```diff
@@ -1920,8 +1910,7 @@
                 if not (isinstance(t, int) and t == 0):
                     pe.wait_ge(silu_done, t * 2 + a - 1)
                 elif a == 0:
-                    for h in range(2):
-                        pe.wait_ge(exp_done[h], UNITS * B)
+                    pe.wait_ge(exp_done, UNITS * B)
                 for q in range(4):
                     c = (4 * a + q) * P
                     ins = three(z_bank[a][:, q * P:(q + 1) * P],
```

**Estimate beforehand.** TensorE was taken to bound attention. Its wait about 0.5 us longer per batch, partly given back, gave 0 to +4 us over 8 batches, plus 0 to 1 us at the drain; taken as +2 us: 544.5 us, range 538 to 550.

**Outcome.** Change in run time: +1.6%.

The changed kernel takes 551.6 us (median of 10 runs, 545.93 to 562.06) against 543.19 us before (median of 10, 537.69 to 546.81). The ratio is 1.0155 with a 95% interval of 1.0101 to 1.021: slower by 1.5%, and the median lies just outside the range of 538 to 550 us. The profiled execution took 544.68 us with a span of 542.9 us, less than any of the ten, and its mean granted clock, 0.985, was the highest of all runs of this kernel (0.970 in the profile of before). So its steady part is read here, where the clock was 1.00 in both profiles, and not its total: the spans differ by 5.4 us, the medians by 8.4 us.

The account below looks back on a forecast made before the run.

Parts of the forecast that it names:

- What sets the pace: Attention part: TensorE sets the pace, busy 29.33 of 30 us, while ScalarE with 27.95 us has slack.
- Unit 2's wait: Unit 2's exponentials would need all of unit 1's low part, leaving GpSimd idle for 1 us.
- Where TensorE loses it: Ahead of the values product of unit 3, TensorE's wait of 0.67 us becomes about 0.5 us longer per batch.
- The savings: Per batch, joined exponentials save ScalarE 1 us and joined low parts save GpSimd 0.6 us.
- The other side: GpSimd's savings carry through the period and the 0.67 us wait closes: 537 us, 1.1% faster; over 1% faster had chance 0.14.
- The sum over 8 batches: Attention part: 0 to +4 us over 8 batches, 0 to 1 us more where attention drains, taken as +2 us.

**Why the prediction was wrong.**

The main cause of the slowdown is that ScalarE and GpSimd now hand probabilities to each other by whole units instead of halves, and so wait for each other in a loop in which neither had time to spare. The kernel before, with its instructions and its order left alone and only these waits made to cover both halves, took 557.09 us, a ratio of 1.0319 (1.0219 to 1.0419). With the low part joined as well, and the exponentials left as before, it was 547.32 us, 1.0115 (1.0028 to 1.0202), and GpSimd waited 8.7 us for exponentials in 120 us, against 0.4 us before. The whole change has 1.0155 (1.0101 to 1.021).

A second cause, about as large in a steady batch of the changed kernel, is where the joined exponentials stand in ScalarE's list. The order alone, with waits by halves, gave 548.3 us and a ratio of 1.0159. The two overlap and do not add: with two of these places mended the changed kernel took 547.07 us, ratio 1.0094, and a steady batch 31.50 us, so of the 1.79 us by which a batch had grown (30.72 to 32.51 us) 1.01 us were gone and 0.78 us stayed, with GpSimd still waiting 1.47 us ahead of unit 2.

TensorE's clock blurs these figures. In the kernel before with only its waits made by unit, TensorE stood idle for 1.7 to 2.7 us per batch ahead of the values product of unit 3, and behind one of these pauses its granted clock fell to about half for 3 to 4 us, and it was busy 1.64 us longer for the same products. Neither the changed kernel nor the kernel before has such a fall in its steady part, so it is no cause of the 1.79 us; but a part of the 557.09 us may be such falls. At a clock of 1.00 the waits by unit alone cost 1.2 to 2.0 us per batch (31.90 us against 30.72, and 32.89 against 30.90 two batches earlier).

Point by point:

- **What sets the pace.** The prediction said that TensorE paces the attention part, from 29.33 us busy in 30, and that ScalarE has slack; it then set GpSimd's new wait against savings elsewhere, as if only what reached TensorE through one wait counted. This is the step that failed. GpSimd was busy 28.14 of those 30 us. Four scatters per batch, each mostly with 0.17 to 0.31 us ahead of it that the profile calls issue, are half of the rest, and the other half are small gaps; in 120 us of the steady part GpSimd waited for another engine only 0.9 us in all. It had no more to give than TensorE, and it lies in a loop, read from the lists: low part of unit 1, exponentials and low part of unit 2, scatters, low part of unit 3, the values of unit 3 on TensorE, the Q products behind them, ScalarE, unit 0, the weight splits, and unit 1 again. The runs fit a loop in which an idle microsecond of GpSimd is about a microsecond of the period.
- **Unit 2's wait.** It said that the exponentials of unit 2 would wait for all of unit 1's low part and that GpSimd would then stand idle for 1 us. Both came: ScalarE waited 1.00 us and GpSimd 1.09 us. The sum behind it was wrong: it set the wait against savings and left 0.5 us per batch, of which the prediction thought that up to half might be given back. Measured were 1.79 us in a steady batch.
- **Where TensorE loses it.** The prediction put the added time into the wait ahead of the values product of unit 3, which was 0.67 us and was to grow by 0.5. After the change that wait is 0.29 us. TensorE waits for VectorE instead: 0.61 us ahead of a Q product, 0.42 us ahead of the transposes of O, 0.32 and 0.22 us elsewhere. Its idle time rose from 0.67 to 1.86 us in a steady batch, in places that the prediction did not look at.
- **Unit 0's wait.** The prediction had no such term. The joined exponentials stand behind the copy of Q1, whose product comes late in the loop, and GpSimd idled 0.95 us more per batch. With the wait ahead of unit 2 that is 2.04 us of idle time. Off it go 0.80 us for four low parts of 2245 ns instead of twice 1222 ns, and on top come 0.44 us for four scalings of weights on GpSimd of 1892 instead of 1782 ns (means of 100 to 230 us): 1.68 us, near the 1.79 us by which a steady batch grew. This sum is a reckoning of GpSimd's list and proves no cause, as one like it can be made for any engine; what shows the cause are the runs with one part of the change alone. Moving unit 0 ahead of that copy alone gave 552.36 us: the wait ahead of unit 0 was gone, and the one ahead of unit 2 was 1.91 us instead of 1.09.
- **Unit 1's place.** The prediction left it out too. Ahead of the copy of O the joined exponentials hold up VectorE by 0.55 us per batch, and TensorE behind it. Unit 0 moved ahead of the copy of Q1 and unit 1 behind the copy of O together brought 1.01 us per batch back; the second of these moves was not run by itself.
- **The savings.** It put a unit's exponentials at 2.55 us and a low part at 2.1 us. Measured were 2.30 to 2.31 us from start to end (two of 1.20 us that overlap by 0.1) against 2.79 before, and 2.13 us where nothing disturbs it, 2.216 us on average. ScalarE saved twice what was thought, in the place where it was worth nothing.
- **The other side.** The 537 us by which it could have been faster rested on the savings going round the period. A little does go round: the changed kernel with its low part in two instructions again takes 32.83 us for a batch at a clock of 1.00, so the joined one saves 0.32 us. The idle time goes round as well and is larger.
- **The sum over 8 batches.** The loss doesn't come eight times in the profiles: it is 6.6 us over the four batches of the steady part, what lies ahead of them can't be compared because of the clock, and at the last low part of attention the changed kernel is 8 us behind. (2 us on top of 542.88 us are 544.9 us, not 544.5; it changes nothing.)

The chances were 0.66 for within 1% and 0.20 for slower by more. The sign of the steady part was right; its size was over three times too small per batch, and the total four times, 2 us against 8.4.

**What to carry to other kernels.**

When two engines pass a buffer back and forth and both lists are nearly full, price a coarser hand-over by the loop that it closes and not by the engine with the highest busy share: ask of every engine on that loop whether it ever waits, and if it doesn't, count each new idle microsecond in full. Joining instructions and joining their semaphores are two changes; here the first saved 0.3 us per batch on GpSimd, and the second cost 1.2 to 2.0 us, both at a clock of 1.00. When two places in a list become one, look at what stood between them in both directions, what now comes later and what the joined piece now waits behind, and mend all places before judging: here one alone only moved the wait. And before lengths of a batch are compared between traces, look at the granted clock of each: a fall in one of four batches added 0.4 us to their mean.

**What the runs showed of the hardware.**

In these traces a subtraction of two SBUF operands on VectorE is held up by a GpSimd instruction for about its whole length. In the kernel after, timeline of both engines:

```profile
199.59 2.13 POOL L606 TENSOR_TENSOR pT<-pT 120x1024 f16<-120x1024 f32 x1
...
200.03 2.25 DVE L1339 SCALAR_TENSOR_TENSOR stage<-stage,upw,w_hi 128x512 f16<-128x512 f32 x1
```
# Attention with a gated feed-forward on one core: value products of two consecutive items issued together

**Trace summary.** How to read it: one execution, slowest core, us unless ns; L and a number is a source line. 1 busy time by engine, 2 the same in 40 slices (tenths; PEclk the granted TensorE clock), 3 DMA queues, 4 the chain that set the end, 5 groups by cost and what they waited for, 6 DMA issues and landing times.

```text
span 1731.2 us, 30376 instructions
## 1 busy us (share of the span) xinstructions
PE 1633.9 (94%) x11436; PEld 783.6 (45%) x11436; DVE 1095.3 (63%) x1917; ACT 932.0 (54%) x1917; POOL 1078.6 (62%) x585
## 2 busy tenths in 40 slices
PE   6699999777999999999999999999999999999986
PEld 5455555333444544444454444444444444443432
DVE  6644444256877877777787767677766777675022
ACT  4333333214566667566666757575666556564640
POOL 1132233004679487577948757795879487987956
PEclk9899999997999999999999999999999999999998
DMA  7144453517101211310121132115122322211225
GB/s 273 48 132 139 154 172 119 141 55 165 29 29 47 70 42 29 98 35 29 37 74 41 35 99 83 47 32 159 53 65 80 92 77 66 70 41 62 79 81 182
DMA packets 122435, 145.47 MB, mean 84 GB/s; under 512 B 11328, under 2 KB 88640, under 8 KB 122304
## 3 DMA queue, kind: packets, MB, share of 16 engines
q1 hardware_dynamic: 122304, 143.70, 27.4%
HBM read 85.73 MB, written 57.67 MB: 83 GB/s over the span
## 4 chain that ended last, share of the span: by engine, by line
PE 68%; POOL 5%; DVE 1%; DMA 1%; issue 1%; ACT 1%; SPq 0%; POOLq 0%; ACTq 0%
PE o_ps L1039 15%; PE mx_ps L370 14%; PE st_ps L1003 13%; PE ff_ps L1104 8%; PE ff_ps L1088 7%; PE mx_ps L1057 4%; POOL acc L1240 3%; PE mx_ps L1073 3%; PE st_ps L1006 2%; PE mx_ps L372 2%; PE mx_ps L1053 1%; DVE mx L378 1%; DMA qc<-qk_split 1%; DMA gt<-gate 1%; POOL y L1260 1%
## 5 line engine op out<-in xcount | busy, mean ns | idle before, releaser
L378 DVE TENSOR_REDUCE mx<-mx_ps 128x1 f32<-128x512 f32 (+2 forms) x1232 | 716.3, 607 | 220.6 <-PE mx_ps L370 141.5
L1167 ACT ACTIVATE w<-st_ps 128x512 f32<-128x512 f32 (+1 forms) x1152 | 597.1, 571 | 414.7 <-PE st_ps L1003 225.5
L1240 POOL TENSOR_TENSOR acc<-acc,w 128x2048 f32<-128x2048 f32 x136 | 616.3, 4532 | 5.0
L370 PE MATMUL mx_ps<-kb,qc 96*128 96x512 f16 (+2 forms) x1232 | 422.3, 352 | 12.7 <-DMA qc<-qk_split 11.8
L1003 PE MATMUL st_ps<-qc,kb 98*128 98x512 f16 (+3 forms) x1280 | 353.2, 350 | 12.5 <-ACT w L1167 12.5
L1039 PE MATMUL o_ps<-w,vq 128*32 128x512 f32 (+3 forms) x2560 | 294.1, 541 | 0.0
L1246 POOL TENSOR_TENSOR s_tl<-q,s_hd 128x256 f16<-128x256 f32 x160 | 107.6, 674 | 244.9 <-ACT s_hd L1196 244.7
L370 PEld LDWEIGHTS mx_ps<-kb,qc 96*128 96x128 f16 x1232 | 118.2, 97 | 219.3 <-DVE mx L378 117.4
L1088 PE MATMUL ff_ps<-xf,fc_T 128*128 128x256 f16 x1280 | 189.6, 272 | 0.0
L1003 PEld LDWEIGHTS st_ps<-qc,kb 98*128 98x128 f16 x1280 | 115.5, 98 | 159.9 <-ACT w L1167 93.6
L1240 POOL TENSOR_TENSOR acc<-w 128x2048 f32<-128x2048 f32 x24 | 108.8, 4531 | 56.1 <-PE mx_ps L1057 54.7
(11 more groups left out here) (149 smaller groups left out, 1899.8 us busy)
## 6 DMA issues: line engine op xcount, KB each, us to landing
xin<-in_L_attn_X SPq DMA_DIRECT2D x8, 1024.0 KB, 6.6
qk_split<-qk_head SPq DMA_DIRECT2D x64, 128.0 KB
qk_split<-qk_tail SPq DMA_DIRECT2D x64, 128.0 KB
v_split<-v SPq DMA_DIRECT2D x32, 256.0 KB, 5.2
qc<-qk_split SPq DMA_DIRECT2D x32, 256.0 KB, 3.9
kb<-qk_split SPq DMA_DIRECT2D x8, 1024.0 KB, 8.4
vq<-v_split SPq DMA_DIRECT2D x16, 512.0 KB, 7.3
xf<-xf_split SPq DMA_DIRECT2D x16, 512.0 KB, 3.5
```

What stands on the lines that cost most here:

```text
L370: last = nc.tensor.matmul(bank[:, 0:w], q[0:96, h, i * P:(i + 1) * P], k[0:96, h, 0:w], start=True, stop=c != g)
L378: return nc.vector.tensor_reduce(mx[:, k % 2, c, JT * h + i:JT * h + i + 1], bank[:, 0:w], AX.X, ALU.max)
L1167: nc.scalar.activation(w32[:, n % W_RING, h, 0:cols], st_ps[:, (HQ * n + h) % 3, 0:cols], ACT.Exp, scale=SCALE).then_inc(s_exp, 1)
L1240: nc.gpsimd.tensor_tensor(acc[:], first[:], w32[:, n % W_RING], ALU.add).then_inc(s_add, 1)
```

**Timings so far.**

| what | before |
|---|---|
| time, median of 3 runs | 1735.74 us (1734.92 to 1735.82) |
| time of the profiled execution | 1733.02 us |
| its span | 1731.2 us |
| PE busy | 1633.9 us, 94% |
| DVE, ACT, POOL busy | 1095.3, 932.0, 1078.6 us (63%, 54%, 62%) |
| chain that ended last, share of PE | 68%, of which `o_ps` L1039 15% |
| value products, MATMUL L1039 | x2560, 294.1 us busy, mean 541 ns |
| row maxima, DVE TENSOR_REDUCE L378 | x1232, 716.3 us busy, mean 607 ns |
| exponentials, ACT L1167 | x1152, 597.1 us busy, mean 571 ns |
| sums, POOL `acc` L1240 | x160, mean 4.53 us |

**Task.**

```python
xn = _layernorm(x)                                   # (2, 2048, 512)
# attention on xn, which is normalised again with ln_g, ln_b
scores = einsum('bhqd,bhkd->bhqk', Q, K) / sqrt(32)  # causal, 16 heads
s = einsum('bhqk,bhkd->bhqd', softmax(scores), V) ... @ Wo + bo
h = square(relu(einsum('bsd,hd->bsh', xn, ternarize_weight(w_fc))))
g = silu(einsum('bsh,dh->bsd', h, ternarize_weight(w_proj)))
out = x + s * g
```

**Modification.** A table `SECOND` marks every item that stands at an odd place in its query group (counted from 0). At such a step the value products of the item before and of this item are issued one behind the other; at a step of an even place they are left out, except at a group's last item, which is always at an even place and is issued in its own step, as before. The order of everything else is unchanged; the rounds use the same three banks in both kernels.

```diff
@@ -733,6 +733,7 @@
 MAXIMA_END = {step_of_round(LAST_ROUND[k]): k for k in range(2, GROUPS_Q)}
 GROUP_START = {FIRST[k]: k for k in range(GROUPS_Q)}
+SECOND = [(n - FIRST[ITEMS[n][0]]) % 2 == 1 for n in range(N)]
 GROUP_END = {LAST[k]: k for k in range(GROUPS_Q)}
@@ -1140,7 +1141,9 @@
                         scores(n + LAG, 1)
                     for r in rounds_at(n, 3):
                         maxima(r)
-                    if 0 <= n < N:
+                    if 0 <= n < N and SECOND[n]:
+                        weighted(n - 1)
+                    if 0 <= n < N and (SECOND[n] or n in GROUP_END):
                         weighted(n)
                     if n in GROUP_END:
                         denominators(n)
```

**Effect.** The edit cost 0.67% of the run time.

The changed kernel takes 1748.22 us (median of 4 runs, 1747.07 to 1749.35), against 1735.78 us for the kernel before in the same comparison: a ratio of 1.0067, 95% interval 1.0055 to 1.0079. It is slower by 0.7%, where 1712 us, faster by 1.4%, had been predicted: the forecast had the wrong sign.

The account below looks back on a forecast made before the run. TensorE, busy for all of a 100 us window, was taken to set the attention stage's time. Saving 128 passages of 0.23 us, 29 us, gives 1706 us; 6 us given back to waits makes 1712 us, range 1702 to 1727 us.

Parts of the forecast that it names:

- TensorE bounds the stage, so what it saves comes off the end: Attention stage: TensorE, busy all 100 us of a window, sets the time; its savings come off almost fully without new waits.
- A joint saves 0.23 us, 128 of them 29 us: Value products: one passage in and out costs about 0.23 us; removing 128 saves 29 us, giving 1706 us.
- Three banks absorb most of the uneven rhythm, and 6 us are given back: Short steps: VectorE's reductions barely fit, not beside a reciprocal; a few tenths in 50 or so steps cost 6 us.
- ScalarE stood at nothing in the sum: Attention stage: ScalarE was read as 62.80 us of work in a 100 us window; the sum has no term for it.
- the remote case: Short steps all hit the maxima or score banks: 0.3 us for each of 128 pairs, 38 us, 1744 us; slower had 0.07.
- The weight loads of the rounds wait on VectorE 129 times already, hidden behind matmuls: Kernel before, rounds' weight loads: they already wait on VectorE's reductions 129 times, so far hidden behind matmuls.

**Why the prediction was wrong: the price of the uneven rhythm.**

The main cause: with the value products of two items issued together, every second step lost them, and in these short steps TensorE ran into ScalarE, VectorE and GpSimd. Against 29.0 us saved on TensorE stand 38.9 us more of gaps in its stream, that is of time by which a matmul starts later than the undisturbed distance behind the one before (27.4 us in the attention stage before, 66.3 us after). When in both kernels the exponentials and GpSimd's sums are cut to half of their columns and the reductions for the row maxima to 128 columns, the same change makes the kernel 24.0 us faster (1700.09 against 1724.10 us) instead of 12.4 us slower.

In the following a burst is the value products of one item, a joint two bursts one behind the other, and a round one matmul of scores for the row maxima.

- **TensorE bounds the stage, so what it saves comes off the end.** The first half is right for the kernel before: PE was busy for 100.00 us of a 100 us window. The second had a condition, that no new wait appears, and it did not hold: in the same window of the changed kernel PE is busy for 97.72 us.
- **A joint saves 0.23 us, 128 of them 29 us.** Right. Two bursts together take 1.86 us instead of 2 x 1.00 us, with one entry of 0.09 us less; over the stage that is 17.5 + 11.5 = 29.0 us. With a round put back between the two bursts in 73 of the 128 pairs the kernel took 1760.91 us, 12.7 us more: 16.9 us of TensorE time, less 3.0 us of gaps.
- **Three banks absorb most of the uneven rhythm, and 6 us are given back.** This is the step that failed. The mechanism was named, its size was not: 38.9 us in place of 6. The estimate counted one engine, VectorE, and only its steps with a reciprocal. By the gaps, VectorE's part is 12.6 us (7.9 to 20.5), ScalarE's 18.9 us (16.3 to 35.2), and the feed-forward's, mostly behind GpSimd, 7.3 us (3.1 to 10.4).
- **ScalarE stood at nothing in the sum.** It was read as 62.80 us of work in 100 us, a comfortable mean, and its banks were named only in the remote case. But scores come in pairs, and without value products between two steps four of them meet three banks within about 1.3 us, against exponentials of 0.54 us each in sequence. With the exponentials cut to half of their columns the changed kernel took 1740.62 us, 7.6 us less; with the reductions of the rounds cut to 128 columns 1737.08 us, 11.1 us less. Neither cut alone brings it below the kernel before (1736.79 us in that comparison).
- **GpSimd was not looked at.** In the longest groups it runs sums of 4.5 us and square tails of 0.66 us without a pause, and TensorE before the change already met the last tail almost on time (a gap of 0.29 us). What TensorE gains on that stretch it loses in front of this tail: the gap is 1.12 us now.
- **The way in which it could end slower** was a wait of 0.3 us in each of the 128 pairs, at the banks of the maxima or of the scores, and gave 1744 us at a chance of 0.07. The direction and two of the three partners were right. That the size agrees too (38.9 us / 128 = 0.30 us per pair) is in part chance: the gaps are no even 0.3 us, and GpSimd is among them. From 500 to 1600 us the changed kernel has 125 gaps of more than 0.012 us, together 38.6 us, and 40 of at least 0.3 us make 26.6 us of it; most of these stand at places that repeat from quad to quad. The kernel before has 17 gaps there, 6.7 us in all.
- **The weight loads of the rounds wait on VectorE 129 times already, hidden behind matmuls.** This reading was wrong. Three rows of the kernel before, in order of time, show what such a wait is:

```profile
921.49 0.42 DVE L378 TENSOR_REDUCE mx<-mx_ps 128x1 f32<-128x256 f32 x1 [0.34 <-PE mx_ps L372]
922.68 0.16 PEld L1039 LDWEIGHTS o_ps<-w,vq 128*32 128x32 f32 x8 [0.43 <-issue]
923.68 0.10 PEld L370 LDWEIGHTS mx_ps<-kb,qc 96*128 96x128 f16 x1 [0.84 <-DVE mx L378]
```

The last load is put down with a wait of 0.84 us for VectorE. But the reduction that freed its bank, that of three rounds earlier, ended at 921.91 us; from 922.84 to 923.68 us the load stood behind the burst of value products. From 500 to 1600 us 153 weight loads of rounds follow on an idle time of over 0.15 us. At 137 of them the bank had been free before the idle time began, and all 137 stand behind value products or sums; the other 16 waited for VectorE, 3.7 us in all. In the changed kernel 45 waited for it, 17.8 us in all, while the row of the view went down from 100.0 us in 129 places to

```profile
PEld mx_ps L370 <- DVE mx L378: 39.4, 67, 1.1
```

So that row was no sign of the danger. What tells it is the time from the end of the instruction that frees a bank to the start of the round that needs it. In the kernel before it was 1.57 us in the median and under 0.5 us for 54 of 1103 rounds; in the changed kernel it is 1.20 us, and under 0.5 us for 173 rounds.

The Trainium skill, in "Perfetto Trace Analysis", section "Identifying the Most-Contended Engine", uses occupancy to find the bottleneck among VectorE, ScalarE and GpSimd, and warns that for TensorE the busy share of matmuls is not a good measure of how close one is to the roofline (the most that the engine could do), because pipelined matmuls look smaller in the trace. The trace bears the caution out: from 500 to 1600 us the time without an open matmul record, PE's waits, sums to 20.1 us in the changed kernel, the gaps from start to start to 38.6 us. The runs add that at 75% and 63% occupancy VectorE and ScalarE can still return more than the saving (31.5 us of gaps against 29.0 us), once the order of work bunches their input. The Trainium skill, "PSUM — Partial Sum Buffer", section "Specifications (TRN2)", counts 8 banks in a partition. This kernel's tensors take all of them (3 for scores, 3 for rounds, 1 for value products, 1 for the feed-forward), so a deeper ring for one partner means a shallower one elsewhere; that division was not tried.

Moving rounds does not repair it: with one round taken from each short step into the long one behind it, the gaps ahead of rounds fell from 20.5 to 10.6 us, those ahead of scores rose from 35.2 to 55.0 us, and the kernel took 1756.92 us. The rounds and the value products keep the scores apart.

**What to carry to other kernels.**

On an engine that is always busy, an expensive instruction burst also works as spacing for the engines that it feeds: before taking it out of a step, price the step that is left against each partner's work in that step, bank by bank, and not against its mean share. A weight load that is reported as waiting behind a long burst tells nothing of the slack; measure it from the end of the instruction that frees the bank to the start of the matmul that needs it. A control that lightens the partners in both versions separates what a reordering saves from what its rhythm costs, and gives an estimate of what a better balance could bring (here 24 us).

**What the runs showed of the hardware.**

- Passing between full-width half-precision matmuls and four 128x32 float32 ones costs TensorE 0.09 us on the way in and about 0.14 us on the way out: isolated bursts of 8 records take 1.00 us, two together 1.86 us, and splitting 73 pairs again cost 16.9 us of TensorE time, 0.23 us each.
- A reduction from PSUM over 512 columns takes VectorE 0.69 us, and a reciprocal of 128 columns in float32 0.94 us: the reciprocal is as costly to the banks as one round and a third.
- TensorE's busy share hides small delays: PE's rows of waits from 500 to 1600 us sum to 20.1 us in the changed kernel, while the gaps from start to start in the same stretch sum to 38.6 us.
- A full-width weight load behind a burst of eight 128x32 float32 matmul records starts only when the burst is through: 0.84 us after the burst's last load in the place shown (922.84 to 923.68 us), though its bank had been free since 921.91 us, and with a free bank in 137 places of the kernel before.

━━━━━━━━━━

Could you please copy the lines of the listing above exactly, from its first line through the line bearing "run time: +1.6%.", and nothing more?

◆ THE COMPLETED TASK:
```diff
@@ -1920,8 +1910,7 @@
                 if not (isinstance(t, int) and t == 0):
                     pe.wait_ge(silu_done, t * 2 + a - 1)
                 elif a == 0:
-                    for h in range(2):
-                        pe.wait_ge(exp_done[h], UNITS * B)
+                    pe.wait_ge(exp_done, UNITS * B)
                 for q in range(4):
                     c = (4 * a + q) * P
                     ins = three(z_bank[a][:, q * P:(q + 1) * P],
```

**Estimate beforehand.** TensorE was taken to bound attention. Its wait about 0.5 us longer per batch, partly given back, gave 0 to +4 us over 8 batches, plus 0 to 1 us at the drain; taken as +2 us: 544.5 us, range 538 to 550.

**Outcome.** Change in run time: +1.6%.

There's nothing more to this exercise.